**WHAT THE TASK REQUIRES:** Which lines in the records below hold the word "import"? Copy each of them.

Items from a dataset

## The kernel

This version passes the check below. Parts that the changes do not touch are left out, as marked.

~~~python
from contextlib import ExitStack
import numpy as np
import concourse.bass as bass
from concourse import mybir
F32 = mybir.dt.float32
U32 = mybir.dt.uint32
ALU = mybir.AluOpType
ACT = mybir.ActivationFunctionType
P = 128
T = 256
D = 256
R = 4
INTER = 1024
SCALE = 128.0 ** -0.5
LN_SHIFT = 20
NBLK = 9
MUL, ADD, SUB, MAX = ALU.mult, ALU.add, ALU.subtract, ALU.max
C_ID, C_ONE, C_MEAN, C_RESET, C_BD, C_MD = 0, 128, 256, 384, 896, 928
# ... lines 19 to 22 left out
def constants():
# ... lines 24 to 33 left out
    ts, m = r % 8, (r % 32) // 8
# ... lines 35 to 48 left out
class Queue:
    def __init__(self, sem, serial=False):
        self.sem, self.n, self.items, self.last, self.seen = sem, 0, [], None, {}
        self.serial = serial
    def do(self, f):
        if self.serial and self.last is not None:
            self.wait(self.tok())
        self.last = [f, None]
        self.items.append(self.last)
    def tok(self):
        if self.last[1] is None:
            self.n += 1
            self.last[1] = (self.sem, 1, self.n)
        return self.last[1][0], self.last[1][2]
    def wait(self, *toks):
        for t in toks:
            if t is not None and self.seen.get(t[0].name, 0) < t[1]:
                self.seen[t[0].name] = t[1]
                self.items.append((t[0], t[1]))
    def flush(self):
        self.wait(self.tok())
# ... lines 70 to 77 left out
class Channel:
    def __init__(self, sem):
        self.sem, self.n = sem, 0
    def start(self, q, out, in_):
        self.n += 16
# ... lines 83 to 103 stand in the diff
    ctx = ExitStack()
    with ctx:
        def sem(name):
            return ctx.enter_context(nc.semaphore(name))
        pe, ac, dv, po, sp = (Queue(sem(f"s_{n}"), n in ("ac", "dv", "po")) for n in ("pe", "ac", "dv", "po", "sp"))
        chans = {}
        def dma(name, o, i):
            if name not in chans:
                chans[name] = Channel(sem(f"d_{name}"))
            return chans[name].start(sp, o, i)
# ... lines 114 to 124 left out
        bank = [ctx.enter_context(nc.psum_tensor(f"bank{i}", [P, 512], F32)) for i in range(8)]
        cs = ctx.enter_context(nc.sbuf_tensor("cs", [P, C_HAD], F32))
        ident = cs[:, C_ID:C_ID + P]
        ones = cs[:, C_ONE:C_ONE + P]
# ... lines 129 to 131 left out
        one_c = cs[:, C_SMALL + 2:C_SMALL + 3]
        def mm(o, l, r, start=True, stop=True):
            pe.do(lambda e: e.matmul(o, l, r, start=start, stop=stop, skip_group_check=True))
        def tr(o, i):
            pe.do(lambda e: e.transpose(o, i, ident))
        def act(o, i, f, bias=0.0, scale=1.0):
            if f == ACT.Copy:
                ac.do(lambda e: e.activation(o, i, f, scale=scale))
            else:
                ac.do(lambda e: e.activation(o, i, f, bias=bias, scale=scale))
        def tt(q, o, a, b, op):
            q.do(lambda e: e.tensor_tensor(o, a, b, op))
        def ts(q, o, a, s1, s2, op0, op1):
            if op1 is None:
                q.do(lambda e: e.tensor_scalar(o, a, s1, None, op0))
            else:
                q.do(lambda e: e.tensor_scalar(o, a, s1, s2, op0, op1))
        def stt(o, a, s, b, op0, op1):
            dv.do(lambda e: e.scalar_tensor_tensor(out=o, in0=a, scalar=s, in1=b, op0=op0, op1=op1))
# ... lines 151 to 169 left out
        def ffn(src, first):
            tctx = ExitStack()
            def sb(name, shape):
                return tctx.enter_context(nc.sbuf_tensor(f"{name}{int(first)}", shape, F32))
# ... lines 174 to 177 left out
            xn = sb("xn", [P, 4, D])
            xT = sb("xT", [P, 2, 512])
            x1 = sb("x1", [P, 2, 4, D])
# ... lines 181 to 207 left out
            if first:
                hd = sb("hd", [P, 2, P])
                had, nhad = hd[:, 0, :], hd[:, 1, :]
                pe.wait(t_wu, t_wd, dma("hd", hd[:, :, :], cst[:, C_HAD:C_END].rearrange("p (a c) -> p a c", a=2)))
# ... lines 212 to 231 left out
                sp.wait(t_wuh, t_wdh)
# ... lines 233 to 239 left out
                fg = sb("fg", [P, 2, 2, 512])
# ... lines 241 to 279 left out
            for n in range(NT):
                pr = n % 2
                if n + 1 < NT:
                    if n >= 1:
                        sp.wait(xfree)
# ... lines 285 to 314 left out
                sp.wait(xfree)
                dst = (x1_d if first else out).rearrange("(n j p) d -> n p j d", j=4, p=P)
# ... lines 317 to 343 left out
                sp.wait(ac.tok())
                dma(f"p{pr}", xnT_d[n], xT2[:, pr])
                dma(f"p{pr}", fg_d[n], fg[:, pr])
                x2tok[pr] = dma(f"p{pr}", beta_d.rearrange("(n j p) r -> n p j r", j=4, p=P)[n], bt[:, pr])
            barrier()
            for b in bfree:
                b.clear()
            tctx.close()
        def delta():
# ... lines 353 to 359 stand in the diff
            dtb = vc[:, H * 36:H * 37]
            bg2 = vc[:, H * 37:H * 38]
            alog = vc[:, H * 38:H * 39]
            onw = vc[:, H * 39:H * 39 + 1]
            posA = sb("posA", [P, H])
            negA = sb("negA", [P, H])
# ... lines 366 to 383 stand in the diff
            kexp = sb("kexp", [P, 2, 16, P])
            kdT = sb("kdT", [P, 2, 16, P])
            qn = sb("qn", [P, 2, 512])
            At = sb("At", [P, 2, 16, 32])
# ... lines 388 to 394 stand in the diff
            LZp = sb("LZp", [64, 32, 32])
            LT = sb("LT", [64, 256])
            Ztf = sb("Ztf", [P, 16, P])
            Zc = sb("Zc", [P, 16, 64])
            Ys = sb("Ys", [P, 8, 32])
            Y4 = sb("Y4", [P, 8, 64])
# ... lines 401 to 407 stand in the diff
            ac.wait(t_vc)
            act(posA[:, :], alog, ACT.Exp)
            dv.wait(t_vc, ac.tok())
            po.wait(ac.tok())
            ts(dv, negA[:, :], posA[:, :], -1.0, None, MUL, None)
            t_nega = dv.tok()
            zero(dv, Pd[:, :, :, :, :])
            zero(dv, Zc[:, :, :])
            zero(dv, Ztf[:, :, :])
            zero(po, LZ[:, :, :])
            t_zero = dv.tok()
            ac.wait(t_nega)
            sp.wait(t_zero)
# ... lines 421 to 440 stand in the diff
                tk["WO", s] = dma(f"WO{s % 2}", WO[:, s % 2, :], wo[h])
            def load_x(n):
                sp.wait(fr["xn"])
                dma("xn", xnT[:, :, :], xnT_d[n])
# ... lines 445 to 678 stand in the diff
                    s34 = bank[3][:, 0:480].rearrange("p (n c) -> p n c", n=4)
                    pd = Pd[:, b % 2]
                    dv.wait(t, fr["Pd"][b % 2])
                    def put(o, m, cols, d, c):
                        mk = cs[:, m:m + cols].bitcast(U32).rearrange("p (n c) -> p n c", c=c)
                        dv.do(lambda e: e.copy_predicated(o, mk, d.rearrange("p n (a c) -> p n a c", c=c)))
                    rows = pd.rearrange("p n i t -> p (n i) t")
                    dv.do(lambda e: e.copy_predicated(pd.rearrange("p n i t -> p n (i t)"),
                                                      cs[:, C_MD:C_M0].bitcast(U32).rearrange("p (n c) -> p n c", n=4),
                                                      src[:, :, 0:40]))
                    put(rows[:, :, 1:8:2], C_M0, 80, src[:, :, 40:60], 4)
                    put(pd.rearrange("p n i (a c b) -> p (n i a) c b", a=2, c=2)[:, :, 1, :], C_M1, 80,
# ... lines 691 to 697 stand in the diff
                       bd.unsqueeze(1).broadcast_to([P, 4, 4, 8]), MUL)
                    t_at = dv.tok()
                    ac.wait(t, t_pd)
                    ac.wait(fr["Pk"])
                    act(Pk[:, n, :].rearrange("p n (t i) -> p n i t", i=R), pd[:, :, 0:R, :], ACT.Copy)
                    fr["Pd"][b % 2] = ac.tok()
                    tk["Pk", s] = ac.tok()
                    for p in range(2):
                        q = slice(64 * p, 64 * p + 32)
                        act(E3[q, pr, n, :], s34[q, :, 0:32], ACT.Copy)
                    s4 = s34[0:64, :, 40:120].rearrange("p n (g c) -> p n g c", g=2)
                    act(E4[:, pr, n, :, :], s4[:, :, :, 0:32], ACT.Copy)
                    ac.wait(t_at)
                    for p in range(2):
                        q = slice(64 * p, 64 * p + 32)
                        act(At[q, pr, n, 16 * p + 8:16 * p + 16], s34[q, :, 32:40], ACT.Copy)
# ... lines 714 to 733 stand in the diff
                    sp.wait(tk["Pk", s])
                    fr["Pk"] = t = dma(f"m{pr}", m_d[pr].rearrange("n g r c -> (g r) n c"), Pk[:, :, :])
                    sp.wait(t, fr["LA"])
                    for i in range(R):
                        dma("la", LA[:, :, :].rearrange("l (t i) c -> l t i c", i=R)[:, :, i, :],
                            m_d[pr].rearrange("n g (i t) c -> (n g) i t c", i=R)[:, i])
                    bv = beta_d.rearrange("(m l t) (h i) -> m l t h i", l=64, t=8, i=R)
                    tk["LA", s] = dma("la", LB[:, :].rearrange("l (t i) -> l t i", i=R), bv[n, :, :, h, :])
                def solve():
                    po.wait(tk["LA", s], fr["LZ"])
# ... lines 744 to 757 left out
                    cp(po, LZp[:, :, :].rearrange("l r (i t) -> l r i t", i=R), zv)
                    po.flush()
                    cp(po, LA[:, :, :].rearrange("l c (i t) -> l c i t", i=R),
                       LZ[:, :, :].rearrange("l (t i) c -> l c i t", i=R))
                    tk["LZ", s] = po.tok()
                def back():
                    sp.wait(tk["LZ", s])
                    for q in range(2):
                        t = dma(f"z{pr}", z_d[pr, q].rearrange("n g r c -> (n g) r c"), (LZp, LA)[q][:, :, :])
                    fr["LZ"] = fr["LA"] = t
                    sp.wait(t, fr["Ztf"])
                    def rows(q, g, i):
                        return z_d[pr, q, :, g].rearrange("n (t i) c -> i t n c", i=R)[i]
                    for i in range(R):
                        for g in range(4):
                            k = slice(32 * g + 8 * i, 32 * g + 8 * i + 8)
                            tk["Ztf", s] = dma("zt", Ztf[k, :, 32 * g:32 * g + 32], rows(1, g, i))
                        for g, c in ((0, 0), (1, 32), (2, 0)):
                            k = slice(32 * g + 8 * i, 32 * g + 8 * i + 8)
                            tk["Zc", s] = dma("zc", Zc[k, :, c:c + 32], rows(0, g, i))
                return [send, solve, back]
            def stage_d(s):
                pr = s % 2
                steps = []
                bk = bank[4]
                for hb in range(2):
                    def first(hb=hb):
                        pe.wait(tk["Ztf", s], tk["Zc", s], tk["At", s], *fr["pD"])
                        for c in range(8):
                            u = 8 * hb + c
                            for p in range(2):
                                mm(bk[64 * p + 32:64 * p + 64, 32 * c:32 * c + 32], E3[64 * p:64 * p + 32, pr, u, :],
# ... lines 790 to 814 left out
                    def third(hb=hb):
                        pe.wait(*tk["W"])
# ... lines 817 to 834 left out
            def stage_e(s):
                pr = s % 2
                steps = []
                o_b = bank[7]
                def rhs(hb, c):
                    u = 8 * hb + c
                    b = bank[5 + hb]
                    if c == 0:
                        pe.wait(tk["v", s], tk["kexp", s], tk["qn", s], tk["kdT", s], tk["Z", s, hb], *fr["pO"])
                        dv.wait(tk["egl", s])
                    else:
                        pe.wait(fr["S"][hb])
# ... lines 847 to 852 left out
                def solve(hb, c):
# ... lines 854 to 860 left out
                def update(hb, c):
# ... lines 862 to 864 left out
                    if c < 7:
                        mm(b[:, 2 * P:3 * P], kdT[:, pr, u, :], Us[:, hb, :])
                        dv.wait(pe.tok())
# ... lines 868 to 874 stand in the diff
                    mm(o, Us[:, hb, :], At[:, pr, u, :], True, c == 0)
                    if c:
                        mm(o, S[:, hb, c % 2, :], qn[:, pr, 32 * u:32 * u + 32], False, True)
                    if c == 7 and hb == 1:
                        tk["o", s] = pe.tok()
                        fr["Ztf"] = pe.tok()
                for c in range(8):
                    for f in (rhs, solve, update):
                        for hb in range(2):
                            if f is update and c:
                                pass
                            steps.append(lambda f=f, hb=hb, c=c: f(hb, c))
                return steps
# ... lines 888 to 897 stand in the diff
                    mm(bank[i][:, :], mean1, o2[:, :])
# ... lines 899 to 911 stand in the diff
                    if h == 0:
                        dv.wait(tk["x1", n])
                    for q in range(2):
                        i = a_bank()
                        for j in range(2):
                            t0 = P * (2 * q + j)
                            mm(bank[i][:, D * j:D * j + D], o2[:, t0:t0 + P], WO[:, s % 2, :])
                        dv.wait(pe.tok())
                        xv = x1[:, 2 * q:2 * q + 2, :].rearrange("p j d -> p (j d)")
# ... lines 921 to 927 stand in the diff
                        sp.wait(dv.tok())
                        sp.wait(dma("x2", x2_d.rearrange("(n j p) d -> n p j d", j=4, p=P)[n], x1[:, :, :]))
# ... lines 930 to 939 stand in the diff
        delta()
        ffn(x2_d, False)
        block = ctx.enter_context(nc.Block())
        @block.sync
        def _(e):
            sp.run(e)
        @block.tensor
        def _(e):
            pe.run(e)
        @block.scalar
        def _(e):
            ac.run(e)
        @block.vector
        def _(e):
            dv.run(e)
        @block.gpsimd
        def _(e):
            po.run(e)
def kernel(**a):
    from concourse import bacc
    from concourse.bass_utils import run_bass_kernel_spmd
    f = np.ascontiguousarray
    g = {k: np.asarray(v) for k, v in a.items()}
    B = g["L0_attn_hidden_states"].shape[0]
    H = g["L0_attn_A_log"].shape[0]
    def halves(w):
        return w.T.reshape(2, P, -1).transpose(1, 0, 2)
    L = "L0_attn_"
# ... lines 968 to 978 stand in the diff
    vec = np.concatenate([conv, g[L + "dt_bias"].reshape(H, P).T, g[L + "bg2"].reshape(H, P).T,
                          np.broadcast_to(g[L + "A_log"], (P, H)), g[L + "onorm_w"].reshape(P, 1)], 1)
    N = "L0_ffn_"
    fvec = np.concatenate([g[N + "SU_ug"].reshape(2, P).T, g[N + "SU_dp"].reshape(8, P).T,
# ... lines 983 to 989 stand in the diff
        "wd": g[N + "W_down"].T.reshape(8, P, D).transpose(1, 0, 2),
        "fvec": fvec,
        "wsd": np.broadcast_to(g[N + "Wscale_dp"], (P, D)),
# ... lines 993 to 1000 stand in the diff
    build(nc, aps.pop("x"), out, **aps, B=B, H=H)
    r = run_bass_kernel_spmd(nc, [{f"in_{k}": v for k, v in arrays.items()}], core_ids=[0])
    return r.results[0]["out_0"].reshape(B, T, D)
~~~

**EXPECTED ANSWER:**
from contextlib import ExitStack
import numpy as np
import concourse.bass as bass
from concourse import mybir
    from concourse import bacc
    from concourse.bass_utils import run_bass_kernel_spmd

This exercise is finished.